On one hand, quantum technologies can enhance the telecommunications/ICT infrastructure, applications and services. Like any other communication systems and networks, such kind of solutions need to be secured, e.g. quantum enhanced networks.
On the other hand, the impact of some properties that quantum computers can exhibit due to their nature can lead to significant threats.
Indeed, the current cryptography security relies on computationally difficult problems: a discrete logarithmic problem and an integer-factorization problem. They are considered to be difficult to solve in a reasonable time, given the current architectures of current computers available today and in the medium term. Yet, public key cryptography using asymmetric keys is a cornerstone of authentication over public networks. As, by their nature, quantum computers can solve integer-factoring and discrete-logarithm problems in a reasonably fast time compared to current computers. They are, by ripple effect, able to break the foundations on which public key cryptography is currently built on, threatening an existential corner stone of todays' cyber life and digitalization. Such attack, that breaks current cryptography using an emerging quantum computer, is known as quantum attack.
The quantum attack threats can be addressed by different quantum-safe solutions.
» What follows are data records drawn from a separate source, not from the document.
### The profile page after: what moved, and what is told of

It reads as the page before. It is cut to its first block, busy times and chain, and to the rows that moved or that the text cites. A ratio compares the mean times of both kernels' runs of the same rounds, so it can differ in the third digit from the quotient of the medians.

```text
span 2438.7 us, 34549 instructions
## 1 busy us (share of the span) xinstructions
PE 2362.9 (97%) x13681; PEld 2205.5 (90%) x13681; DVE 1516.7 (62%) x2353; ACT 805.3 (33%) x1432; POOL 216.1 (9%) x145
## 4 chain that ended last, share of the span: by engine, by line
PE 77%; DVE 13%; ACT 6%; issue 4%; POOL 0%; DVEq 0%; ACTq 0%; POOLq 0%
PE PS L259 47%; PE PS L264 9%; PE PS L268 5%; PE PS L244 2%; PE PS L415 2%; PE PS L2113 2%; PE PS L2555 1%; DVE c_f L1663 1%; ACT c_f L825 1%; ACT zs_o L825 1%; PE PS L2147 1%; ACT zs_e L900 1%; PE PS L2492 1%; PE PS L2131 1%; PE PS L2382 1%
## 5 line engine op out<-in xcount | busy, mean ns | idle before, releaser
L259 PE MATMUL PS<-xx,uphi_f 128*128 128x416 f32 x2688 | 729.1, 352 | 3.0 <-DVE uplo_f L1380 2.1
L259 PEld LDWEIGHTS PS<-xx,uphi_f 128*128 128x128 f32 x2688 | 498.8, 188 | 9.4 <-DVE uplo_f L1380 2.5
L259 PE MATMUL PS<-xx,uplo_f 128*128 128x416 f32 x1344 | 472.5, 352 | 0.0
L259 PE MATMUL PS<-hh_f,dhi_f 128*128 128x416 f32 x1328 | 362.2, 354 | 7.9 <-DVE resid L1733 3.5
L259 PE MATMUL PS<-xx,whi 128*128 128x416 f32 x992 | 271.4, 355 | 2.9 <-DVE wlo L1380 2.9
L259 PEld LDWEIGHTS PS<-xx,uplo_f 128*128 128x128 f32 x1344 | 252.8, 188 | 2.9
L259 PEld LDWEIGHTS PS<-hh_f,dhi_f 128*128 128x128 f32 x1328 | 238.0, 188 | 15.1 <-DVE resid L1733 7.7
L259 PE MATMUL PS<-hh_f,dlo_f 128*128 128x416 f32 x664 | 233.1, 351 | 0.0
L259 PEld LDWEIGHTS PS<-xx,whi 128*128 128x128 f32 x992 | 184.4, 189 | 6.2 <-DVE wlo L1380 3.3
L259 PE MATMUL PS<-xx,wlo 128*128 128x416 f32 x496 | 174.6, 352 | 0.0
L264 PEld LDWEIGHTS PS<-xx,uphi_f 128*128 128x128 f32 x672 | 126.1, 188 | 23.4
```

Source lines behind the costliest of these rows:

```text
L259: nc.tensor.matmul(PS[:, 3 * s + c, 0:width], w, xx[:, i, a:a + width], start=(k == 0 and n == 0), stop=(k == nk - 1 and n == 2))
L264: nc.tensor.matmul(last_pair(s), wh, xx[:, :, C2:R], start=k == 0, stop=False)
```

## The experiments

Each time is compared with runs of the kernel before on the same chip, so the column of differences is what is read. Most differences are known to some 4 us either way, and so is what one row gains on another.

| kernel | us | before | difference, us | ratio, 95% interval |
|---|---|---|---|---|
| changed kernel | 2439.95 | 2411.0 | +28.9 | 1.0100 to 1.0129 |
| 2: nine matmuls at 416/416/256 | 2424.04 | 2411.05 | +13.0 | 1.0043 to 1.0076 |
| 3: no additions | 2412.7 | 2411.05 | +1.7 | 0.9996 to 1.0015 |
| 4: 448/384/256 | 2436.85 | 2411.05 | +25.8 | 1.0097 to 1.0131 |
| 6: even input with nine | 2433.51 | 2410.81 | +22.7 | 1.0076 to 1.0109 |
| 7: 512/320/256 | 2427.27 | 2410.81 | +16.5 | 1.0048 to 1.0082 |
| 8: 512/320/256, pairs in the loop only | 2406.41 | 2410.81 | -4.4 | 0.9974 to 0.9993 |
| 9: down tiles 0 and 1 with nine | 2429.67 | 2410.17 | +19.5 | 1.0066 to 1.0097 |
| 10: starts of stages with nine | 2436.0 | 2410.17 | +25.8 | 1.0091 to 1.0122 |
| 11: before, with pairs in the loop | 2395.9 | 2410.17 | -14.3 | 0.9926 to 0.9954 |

One quantum-safe solution is to leverage the quantum physics and information, known as Quantum Key Distribution (QKD).
QKD enables two parties to produce a shared random secret key known only to them which can be used to encrypt and decrypt messages using conventional cryptographic algorithms. The security of QKD is derived from quantum physics, and does not rely on computational power assumptions, for which reason it makes QKD resist to quantum attacks (but exposed to implementation attacks). QKD had two limits that create network topological and integration issues: a) it is point-to-point (p-t-p) and can only be applied to two parties, A and B; and b) it has distance limitations on its communication channel, i.e. quantum channel. To overcome these two limitations, the concept of QKD networks has been introduced in the industry consisting of (1) an ensemble of nodes that are linked together through QKD systems working in p-t-p, and (2) a management system that is shared between and embedded in each of the QKD nodes. The purpose of this management system is to distribute secret keys between two or more nodes within the same QKD network that might not be directly linked. Currently, commercial QKD systems are stable and mature enough to start planning for large scale QKD networks. There are several initiatives by companies/institutions to develop QKD networks, while standards are under development for QKD systems and QKD networks. Additionally, random numbers are a fundamental key element in engineering with important applications in cryptography. The inherent randomness, thought to be at the core of quantum mechanics, makes quantum systems a good source of entropy. Quantum Random Number Generation (QRNG) is one of the most mature quantum technologies with many alternative generation methods, ranging from small form factor chips to extraction from quantum computers. In the context of telecommunication/ICTs, QRNG is a part of QKD systems and QKD networks.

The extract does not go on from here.